1Centocor, Malvern, Pennsylvania 19355.
Biometrics
|March 1, 1991
Summary
This study on heart disease risk factors found that standard statistical models are inadequate. A new model revealed that risk differences between individuals diminish over time.
Area of Science:
- Epidemiology
- Biostatistics
Background:
- Cardiovascular disease remains a leading cause of mortality.
- Accurate risk factor assessment is crucial for predicting heart disease incidence.
- Longitudinal studies are essential for understanding disease progression and risk dynamics.
Purpose of the Study:
- To evaluate risk factors for heart disease incidence.
- To assess the adequacy of standard statistical models in analyzing longitudinal data.
- To propose an improved statistical model for predicting heart disease risk.
Main Methods:
- Utilized data from the Framingham Heart Study spanning 32 years.
- Employed survival analysis techniques, including accelerated failure time models.
- Compared standard Weibull and Cox proportional hazards models with a proposed model where dispersion depends on the location parameter.
Main Results:
- Standard Weibull and Cox proportional hazards models were found to be inadequate for the dataset.
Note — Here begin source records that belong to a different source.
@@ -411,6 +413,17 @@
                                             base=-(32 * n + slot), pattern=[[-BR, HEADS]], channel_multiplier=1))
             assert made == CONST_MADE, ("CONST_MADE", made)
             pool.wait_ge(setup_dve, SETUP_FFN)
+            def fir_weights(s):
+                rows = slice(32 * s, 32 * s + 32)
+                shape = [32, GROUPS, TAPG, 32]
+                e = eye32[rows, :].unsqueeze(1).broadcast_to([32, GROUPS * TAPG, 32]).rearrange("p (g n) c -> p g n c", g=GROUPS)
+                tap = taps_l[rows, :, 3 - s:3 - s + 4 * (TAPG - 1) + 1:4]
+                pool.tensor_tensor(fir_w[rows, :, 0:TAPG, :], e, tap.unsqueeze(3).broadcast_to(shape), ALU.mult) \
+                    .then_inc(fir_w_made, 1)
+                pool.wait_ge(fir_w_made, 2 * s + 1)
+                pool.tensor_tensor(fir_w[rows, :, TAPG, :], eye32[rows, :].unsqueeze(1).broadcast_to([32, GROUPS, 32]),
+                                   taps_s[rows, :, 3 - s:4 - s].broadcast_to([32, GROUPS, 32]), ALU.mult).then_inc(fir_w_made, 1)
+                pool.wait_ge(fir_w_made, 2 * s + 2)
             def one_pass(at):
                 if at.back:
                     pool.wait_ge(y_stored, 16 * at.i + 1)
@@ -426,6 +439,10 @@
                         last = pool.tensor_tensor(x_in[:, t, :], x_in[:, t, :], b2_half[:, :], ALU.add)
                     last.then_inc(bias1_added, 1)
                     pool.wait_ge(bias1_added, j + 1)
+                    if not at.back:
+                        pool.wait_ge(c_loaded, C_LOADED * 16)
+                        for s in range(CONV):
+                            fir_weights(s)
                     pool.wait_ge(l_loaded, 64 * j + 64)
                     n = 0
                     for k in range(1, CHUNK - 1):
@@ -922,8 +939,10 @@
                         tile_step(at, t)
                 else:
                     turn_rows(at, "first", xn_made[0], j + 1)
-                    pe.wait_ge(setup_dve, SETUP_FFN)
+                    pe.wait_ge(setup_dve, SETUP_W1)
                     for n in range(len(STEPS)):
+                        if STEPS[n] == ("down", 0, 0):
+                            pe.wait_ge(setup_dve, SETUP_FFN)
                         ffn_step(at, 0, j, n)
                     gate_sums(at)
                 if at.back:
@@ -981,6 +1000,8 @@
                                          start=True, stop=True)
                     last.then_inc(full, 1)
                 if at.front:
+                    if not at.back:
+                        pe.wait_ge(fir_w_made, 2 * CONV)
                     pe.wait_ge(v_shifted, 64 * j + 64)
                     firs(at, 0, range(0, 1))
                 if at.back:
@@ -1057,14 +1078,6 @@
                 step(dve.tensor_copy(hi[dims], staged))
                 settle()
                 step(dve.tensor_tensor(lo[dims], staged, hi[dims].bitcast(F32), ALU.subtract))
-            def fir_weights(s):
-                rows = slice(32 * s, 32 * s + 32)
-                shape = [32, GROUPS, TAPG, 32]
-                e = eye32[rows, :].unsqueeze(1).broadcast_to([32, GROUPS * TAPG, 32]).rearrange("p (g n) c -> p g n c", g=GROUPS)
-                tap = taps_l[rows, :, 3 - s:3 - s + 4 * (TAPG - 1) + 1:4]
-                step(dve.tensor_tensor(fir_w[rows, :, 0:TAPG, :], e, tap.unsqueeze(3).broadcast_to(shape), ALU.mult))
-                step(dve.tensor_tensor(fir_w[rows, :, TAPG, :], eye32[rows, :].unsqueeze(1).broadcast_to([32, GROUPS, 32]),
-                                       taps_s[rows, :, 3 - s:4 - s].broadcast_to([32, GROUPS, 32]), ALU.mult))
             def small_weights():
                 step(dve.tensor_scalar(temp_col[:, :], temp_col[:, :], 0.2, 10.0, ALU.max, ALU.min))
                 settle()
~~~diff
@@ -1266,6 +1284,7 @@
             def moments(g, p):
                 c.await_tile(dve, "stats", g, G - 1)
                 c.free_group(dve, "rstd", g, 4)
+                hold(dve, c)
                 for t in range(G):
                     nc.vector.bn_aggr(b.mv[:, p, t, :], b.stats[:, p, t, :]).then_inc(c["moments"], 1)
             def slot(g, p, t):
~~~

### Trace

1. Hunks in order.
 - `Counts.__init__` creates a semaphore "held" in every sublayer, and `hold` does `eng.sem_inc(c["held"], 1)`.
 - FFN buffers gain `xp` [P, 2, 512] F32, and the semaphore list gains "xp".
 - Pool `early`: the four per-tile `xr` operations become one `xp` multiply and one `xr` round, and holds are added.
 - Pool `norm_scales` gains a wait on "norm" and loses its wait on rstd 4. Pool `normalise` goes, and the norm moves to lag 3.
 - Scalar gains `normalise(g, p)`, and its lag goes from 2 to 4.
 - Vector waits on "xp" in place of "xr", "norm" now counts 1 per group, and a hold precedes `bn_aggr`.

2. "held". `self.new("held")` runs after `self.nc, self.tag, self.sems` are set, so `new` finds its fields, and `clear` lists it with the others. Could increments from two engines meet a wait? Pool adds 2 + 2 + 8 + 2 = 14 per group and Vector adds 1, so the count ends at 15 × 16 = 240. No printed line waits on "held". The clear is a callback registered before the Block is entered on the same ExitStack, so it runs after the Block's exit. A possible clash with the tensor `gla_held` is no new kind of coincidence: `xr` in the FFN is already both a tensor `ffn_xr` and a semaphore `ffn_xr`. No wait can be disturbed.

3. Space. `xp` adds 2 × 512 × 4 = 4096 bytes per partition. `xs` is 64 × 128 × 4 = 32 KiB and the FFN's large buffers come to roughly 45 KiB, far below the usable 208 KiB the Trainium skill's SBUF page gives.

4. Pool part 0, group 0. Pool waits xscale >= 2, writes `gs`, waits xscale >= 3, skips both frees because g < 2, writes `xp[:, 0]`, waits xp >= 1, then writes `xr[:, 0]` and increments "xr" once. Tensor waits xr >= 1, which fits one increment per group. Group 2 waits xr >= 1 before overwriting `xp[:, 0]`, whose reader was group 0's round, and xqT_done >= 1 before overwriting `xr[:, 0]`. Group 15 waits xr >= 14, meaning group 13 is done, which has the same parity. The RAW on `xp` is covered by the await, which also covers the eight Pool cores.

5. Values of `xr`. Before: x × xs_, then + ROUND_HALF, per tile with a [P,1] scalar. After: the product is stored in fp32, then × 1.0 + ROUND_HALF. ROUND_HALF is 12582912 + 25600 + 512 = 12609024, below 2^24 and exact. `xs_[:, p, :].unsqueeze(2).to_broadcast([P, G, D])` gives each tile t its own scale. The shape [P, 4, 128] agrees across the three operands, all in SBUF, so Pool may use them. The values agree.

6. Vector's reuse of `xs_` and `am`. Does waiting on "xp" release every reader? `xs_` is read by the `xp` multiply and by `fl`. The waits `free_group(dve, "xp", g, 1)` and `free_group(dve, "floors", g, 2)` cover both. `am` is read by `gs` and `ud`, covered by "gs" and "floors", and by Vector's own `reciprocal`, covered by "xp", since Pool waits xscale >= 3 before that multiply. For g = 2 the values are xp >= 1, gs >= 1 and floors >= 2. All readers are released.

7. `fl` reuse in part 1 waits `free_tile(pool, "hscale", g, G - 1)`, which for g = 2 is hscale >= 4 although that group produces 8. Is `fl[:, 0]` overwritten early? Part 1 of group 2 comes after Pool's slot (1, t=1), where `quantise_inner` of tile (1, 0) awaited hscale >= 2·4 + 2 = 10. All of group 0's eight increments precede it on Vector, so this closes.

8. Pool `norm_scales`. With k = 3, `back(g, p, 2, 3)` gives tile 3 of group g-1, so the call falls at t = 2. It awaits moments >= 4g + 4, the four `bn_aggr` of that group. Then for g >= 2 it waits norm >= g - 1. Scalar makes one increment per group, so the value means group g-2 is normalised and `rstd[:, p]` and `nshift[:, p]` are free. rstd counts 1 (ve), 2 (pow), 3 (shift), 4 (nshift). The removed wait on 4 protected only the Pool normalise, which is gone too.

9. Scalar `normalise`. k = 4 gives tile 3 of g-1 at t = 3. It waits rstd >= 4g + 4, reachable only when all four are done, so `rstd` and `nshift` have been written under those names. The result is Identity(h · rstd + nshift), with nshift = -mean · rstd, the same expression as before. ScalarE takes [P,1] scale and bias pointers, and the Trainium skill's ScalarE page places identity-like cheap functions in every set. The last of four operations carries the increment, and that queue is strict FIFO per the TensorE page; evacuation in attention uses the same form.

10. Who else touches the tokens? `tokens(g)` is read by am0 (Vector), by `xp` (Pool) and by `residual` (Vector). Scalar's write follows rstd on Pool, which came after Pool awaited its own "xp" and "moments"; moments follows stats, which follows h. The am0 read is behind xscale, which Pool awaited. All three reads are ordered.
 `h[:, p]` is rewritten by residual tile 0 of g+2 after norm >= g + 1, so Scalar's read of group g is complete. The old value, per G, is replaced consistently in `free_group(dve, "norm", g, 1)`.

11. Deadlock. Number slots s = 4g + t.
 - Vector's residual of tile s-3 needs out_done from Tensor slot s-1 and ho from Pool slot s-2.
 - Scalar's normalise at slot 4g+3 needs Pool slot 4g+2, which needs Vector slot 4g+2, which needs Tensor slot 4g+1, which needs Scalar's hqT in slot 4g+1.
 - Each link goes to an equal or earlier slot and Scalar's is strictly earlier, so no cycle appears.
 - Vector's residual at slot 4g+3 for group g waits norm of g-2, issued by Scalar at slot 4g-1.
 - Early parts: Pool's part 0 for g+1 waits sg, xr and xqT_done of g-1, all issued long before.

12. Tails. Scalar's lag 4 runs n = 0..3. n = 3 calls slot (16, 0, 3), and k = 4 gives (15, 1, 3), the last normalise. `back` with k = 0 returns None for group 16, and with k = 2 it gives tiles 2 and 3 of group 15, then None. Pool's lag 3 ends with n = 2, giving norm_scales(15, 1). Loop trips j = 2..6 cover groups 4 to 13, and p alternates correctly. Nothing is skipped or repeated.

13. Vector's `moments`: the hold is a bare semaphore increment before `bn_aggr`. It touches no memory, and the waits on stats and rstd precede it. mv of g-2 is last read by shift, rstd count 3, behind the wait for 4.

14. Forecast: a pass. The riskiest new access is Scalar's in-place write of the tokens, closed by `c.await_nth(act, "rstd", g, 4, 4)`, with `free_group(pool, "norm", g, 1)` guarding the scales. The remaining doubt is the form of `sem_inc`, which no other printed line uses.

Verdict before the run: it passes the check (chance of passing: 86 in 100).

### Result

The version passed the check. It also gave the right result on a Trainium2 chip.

- A novel model, where the dispersion parameter is dependent on the location parameter, provided a better fit.
- This improved model indicates that the cumulative hazard ratio between individuals converges over time.
Conclusions:
- The findings challenge the assumptions of standard survival models in long-term epidemiological studies.
- The proposed model offers a more accurate representation of risk factor dynamics in heart disease.
- This has significant implications for estimating differences in predicted outcome probabilities between individuals.